Da questa storia che è un po’ romanzo di formazione e un po’ d’avventura, che è l’affresco delle radici di una mitologia (l’epopea molto umana e polverosa dei cacciatori di bufali negli Stati Uniti), Gabe Polsky ha diretto l’omonimo film, presentato alla Festa del Cinema di Roma nella sezione Grand Public.
Racconta la vicenda del giovane Will (Fred Hechinger), un istruito WASP di Boston, che lascia Harvard alla ricerca di una connessione profonda con la propria terra – gli interi Stati Uniti – che il freddo mondo accademico non riesce a dargli. Arriva a Butcher’s Crossing e conosce il cacciatore di bisonti Miller (un Nicolas Cage incredibilmente al suo primo western in carriera), che gli parla di un posto unico e incontaminato dove i bisonti continuano a pascolare come una volta. Nel 1874, anno in cui è ambientata la storia, la mattanza in corso aveva quasi fatto scomparire dalle vallate quello che i nativi consideravano un animale sacro. Will finanzia la battuta di caccia, alla quale parteciperanno anche l’ubriacone redento ma non troppo Charley (Xander Berkeley) e lo scuoiatore Fred (Jeremy Bobb), un attaccabrighe in costante polemica col gruppo.
Il romanzo di Williams è una miscela di psicologia e rigorosa ricostruzione storica, uno scandaglio di un incontro di personalità molto diverse tra loro e tutte a un passo dalla follia – tranne, forse, il puro Will, quantomeno prima di intraprendere il viaggio. È anche la rappresentazione di una natura herzogiana, meravigliosa e amorale, soverchiante. Il film di Polsky non riesce a essere tutte queste cose insieme, quantomeno non sempre allo stesso momento, e raramente raggiungendo la perfezione di Williams.

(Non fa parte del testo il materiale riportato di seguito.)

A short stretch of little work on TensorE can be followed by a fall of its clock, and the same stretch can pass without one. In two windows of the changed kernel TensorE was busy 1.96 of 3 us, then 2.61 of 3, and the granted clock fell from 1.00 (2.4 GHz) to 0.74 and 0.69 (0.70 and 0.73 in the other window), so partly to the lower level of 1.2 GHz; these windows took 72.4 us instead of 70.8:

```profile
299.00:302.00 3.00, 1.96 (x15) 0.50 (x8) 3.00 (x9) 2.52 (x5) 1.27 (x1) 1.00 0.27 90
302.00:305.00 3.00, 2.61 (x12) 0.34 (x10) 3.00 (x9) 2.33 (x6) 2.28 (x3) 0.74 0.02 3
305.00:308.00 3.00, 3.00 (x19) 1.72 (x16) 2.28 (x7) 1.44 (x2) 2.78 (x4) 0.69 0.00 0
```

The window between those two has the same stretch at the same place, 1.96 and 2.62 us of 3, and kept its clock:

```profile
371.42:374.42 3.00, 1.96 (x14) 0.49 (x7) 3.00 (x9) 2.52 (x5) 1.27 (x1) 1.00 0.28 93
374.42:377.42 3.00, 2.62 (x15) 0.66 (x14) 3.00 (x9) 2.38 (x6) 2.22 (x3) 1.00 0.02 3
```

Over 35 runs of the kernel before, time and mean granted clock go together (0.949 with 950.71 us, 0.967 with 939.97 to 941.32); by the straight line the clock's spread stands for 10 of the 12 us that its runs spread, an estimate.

Butcher’s crossing è un film molto “di regia” e di fotografia, con delle immagini che riempiono gli occhi di paesaggi enormi e maestosi a cui il western ci ha abituati. Ci sono almeno un paio di guizzi di montaggio che impreziosiscono lo snodo e che lasciano intravedere una via che forse Polsky, osando di più, avrebbe potuto perseguire per intero e raggiungere un risultato ancora migliore. È anche una pellicola che racchiude un’istanza chiara ed esplicitata nel finale. Sembra dirci che ciò che quei cacciatori hanno fatto, e cioè portare alla quasi estinzione dei bufali, ora lo stiamo facendo noi, ma su noi stessi.